■ **Goal of the exercise**: Give the number of lines in the data that contain the word "concourse"; no other text is needed.
──────────────────────────────
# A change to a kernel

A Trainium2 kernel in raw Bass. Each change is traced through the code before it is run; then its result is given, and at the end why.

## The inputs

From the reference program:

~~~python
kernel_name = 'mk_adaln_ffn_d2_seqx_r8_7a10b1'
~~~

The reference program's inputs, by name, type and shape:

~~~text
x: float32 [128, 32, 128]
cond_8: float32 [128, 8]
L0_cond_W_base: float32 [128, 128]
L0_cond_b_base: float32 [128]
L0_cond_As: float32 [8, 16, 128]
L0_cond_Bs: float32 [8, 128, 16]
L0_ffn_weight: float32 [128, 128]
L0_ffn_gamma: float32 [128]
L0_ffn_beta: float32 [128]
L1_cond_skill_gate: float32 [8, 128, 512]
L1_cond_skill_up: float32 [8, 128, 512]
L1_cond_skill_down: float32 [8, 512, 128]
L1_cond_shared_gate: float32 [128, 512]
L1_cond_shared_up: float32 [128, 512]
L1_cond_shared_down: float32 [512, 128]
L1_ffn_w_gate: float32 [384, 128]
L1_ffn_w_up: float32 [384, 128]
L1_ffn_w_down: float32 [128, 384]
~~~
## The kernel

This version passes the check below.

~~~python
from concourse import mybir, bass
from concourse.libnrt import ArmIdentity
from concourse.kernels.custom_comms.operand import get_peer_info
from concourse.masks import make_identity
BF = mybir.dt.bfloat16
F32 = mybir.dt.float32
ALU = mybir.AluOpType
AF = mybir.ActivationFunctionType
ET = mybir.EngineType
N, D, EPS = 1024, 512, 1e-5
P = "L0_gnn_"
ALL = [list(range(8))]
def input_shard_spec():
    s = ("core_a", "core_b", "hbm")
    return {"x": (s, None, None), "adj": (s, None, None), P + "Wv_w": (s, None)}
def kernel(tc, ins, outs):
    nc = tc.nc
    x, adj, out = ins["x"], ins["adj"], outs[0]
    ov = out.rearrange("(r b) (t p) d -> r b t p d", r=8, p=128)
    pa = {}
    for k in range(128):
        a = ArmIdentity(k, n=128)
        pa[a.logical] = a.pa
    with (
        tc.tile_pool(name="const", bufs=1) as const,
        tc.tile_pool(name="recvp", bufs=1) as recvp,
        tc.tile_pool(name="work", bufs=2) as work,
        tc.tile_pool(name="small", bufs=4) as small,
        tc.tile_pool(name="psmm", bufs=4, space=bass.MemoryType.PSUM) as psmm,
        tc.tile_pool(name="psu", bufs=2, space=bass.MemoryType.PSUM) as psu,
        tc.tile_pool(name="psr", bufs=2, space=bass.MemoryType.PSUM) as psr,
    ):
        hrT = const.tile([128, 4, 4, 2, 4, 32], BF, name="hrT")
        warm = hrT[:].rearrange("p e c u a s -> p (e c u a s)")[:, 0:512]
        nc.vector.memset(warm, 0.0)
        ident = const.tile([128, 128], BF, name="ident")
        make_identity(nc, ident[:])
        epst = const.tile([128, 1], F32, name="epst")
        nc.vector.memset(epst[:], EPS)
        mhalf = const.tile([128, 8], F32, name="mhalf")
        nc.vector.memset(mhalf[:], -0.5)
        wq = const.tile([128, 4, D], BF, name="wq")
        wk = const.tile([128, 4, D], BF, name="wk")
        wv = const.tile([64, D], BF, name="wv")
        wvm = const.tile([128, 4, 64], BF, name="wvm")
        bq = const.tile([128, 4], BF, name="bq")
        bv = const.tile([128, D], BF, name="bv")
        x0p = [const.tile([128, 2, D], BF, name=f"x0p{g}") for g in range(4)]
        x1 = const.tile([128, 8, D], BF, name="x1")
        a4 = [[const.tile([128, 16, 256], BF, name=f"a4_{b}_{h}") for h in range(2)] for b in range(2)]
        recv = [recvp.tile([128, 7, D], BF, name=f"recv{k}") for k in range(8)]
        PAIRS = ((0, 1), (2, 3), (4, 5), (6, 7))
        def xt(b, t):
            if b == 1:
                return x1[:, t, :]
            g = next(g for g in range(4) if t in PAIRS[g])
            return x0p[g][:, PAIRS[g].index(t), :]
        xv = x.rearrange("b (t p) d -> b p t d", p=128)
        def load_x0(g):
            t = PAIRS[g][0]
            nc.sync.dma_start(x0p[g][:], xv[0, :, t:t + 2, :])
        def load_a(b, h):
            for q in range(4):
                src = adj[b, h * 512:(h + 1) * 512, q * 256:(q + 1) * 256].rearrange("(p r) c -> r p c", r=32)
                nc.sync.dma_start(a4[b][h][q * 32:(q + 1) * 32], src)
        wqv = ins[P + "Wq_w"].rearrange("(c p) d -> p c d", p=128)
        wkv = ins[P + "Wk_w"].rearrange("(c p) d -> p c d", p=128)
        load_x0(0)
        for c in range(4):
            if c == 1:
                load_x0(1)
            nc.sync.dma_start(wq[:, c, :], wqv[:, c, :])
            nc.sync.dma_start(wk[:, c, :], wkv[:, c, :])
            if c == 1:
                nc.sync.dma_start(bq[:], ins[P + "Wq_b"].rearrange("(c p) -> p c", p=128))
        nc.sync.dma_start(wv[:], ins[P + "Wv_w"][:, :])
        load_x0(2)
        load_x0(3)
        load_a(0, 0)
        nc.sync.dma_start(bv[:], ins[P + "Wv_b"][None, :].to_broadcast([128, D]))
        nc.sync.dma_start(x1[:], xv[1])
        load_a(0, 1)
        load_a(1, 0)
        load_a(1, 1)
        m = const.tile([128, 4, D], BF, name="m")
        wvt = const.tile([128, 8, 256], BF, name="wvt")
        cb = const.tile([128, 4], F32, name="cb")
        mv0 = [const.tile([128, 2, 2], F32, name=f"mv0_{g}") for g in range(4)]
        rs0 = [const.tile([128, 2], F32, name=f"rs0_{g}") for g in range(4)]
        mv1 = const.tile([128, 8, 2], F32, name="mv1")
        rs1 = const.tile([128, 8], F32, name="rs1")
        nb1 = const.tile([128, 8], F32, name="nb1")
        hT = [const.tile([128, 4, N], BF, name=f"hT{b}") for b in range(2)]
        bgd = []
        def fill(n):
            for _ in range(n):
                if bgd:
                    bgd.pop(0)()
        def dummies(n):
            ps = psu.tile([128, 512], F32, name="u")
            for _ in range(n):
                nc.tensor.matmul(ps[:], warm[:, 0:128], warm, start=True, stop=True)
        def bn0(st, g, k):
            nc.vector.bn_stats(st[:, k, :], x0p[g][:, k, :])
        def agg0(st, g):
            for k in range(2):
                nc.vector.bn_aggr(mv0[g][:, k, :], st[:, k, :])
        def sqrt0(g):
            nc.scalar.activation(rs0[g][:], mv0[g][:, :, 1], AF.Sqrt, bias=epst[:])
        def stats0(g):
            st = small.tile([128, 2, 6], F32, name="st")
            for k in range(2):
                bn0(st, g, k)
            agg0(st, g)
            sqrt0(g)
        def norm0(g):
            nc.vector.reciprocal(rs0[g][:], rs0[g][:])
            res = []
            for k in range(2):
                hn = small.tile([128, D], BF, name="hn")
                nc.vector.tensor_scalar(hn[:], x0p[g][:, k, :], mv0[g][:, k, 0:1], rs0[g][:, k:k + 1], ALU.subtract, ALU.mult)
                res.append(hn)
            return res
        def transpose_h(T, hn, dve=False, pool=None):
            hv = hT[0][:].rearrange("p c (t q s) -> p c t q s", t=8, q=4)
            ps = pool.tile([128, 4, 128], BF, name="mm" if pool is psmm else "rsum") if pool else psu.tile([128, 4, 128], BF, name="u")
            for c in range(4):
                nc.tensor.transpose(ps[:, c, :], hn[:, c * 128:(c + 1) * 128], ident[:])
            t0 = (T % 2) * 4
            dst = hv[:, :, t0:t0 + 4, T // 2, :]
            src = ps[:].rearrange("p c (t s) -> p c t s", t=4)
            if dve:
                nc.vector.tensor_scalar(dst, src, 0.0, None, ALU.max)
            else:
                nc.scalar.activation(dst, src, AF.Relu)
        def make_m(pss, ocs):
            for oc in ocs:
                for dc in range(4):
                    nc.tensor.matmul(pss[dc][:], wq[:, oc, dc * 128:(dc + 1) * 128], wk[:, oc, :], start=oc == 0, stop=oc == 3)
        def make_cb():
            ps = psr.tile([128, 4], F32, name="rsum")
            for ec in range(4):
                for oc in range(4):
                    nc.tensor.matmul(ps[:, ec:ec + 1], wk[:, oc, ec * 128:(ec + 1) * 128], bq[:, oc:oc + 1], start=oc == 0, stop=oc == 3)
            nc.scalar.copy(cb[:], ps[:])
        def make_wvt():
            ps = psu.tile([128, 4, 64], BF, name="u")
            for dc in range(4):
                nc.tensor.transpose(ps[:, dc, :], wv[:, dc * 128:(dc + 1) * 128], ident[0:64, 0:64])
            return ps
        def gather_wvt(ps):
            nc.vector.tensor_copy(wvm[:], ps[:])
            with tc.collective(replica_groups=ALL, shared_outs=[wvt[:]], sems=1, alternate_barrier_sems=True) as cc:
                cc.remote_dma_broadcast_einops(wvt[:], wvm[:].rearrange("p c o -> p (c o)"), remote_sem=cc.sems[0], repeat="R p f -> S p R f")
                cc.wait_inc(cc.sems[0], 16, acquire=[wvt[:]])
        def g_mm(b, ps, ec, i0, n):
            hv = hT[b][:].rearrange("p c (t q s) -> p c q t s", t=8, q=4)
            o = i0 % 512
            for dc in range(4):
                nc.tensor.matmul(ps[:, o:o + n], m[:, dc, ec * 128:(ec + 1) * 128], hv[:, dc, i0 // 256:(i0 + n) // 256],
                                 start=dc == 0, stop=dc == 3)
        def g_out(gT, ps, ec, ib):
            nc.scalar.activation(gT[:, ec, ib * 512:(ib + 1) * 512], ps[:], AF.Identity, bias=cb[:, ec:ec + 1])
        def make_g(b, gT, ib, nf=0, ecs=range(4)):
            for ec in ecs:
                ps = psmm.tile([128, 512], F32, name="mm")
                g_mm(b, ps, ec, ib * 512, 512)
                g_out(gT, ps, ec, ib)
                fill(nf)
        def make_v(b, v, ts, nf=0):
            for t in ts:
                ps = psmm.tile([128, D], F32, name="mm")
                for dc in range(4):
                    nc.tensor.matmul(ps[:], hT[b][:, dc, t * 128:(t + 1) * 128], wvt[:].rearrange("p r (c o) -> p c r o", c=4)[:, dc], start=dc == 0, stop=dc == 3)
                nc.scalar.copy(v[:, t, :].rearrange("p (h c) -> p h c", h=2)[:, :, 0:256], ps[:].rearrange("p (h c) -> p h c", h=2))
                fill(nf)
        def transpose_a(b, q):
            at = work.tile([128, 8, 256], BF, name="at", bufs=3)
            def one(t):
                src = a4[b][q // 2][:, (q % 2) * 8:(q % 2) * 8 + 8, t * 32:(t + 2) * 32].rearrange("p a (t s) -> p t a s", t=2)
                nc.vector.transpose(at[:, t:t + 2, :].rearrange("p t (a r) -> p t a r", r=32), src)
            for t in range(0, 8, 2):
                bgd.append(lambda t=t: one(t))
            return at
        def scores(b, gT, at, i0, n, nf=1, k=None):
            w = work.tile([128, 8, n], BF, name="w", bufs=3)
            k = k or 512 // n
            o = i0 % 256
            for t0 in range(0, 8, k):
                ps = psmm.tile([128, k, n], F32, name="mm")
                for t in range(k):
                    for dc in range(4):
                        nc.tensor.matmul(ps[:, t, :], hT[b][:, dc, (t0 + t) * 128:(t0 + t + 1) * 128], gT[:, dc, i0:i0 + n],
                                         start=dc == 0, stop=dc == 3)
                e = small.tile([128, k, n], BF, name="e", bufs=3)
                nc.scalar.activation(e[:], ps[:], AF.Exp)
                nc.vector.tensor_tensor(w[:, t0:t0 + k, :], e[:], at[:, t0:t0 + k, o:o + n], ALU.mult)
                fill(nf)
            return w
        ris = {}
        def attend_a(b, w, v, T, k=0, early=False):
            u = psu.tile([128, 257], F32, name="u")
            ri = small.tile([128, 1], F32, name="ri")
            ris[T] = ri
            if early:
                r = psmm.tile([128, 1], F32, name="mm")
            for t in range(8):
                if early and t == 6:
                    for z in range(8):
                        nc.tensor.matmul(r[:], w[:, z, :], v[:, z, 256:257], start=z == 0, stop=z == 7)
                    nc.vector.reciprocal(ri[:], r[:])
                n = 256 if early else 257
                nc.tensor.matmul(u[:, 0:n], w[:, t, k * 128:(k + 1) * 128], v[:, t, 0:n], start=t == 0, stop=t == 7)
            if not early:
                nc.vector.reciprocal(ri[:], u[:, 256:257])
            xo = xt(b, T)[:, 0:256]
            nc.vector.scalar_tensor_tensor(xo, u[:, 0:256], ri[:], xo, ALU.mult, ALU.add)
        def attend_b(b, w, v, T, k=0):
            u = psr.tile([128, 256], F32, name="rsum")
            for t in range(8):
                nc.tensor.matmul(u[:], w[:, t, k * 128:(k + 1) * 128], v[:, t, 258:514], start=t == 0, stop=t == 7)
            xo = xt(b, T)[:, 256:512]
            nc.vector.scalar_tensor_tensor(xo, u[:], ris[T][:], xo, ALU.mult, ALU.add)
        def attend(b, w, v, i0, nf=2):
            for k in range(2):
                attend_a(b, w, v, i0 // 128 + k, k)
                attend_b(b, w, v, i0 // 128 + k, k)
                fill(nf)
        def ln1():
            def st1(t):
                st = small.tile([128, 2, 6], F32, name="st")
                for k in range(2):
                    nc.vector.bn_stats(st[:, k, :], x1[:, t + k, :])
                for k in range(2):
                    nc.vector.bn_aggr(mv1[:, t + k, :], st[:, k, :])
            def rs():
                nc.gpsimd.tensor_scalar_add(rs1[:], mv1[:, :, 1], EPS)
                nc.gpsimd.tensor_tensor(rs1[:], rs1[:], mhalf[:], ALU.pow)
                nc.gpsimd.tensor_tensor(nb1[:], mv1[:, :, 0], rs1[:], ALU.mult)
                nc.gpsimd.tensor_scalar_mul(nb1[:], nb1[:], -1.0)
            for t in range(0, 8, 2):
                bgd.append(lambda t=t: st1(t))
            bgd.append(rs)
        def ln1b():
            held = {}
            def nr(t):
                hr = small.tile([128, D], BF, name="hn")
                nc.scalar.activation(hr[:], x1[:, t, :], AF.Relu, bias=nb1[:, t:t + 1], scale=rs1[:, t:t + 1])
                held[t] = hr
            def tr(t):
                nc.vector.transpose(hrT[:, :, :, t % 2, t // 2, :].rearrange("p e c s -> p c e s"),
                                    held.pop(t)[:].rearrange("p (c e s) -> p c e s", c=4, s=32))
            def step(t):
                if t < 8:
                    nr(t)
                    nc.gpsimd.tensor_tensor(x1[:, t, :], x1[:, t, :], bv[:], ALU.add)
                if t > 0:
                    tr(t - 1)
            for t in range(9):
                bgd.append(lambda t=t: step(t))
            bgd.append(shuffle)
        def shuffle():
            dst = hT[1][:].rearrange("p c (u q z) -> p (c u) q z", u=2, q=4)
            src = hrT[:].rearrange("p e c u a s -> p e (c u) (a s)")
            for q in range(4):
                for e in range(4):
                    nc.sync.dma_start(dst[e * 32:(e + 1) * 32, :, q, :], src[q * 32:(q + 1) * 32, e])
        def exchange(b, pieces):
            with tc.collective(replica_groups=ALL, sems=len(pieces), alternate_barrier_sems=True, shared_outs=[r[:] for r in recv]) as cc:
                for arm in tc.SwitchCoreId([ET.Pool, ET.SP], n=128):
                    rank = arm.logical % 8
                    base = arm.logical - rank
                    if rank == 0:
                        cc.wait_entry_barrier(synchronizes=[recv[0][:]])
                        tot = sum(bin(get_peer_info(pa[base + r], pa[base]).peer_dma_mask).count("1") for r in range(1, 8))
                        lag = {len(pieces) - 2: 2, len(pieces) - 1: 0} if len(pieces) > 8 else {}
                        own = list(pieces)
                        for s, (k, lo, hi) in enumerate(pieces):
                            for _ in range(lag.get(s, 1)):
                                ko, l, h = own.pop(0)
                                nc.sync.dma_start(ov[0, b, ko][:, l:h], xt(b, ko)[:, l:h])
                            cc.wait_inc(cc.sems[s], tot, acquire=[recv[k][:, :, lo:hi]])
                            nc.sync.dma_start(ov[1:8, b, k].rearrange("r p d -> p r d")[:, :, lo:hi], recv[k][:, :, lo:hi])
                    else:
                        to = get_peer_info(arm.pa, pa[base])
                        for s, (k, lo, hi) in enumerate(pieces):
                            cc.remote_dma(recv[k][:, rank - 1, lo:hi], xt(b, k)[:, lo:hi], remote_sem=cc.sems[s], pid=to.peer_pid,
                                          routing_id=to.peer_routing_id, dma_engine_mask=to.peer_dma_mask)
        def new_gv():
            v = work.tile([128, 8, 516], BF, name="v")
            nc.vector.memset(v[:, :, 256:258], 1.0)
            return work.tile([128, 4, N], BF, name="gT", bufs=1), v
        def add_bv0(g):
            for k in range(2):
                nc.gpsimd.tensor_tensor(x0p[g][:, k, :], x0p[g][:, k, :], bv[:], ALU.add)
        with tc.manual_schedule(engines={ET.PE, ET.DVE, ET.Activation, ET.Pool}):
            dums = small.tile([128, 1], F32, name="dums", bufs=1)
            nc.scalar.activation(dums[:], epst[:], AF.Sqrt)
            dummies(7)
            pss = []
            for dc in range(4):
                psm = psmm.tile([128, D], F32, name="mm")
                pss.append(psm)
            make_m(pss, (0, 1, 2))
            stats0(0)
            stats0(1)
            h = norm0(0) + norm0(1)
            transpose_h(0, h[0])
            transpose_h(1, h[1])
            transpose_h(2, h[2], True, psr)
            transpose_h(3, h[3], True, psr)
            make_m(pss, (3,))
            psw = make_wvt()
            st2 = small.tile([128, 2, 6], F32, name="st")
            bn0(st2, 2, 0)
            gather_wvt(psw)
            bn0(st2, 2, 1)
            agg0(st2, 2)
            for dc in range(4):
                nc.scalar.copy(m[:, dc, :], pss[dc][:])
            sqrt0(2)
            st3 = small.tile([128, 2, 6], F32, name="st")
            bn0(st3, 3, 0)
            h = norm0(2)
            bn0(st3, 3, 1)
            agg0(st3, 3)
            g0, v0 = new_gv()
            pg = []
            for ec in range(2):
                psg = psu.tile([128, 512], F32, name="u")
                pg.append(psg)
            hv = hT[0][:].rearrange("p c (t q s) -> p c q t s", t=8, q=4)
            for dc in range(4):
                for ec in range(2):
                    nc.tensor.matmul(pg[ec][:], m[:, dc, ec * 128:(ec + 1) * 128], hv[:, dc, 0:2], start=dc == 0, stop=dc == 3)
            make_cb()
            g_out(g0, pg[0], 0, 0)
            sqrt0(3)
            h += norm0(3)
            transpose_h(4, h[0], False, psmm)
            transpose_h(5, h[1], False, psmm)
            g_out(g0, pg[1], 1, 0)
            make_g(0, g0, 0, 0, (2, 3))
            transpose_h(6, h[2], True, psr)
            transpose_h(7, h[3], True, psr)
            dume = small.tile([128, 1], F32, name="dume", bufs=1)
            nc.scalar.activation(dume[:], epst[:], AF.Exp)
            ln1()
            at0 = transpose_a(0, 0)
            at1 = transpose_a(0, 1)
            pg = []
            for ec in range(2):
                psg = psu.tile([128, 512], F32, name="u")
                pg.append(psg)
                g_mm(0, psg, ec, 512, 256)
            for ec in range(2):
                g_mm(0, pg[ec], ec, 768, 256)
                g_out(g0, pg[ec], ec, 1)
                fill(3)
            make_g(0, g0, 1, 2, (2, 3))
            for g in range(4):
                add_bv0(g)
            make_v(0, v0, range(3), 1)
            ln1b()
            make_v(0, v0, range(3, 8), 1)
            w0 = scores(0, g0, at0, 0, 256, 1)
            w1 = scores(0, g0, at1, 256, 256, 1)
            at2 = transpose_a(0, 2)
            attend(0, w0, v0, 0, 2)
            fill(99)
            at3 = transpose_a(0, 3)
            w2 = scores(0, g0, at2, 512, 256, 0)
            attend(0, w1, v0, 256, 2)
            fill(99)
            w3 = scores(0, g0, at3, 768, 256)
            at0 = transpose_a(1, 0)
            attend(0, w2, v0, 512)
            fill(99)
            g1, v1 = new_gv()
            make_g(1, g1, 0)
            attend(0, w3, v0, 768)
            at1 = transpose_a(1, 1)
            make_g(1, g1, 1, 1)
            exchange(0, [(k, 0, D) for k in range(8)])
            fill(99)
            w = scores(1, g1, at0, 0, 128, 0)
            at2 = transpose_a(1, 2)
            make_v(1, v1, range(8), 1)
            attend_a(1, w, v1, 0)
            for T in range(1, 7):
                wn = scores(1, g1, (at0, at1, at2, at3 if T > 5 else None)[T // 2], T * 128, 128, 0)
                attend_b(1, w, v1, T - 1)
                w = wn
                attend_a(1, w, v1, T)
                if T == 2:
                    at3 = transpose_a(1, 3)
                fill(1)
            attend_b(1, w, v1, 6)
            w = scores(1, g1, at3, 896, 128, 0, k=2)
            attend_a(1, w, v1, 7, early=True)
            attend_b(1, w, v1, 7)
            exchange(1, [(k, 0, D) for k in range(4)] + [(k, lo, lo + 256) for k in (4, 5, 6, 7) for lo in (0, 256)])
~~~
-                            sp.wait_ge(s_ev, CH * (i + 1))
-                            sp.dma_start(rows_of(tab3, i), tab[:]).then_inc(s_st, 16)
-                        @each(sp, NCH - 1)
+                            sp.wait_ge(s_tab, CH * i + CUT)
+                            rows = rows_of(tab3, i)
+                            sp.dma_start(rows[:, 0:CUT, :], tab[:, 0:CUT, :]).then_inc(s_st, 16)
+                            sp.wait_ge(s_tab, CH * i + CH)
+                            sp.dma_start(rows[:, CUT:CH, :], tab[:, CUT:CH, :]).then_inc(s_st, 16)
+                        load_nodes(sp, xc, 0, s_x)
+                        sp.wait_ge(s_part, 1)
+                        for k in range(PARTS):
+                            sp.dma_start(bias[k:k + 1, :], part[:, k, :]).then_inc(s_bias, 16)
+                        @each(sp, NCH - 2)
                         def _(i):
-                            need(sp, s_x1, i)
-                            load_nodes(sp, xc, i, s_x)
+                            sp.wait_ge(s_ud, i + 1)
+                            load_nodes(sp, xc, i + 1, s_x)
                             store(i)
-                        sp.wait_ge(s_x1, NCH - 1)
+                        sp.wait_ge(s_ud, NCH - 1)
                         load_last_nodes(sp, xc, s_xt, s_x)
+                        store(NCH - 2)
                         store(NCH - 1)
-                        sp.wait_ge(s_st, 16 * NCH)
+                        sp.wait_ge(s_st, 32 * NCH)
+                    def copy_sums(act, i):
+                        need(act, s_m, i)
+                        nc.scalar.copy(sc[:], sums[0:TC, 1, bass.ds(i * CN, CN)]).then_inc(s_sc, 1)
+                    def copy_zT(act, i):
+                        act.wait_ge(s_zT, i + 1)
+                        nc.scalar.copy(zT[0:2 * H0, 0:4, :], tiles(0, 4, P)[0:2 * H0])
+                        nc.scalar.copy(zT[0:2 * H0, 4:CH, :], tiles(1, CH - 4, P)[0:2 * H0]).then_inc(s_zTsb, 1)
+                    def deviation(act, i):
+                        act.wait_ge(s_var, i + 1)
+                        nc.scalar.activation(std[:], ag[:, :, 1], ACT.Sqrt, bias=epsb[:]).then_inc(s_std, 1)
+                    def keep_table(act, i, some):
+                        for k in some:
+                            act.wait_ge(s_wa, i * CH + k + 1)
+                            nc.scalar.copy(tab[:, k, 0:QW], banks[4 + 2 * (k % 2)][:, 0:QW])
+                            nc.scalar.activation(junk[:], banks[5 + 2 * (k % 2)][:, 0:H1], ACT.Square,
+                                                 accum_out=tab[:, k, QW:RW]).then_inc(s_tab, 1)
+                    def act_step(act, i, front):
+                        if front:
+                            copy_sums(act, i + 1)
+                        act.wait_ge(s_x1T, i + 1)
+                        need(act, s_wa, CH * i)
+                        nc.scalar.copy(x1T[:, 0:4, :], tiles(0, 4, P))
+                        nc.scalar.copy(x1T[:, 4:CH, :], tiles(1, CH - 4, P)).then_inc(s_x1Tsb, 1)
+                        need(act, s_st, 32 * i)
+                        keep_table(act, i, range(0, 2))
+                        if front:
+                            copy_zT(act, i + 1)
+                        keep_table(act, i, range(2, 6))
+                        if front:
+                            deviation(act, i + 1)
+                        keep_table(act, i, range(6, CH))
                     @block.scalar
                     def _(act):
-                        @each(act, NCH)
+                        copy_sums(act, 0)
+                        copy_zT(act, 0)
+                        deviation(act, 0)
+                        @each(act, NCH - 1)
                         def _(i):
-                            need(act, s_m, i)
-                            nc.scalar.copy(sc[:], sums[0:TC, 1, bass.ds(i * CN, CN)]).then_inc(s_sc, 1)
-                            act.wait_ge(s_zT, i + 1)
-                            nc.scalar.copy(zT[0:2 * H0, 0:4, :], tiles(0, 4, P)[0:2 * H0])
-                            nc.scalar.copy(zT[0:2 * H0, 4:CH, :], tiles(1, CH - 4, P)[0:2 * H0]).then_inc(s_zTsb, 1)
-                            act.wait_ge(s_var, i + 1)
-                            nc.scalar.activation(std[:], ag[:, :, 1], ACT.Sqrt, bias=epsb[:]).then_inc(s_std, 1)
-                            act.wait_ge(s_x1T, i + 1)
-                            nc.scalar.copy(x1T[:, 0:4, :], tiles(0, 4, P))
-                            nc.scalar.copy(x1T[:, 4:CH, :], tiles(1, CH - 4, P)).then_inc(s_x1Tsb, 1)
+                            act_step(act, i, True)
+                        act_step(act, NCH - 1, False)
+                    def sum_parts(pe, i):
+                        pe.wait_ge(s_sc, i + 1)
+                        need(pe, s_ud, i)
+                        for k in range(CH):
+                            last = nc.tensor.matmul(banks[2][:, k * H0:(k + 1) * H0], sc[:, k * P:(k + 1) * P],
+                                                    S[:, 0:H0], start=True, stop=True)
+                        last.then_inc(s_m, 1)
──────────────────────────────
■ **Result of the exercise**: 4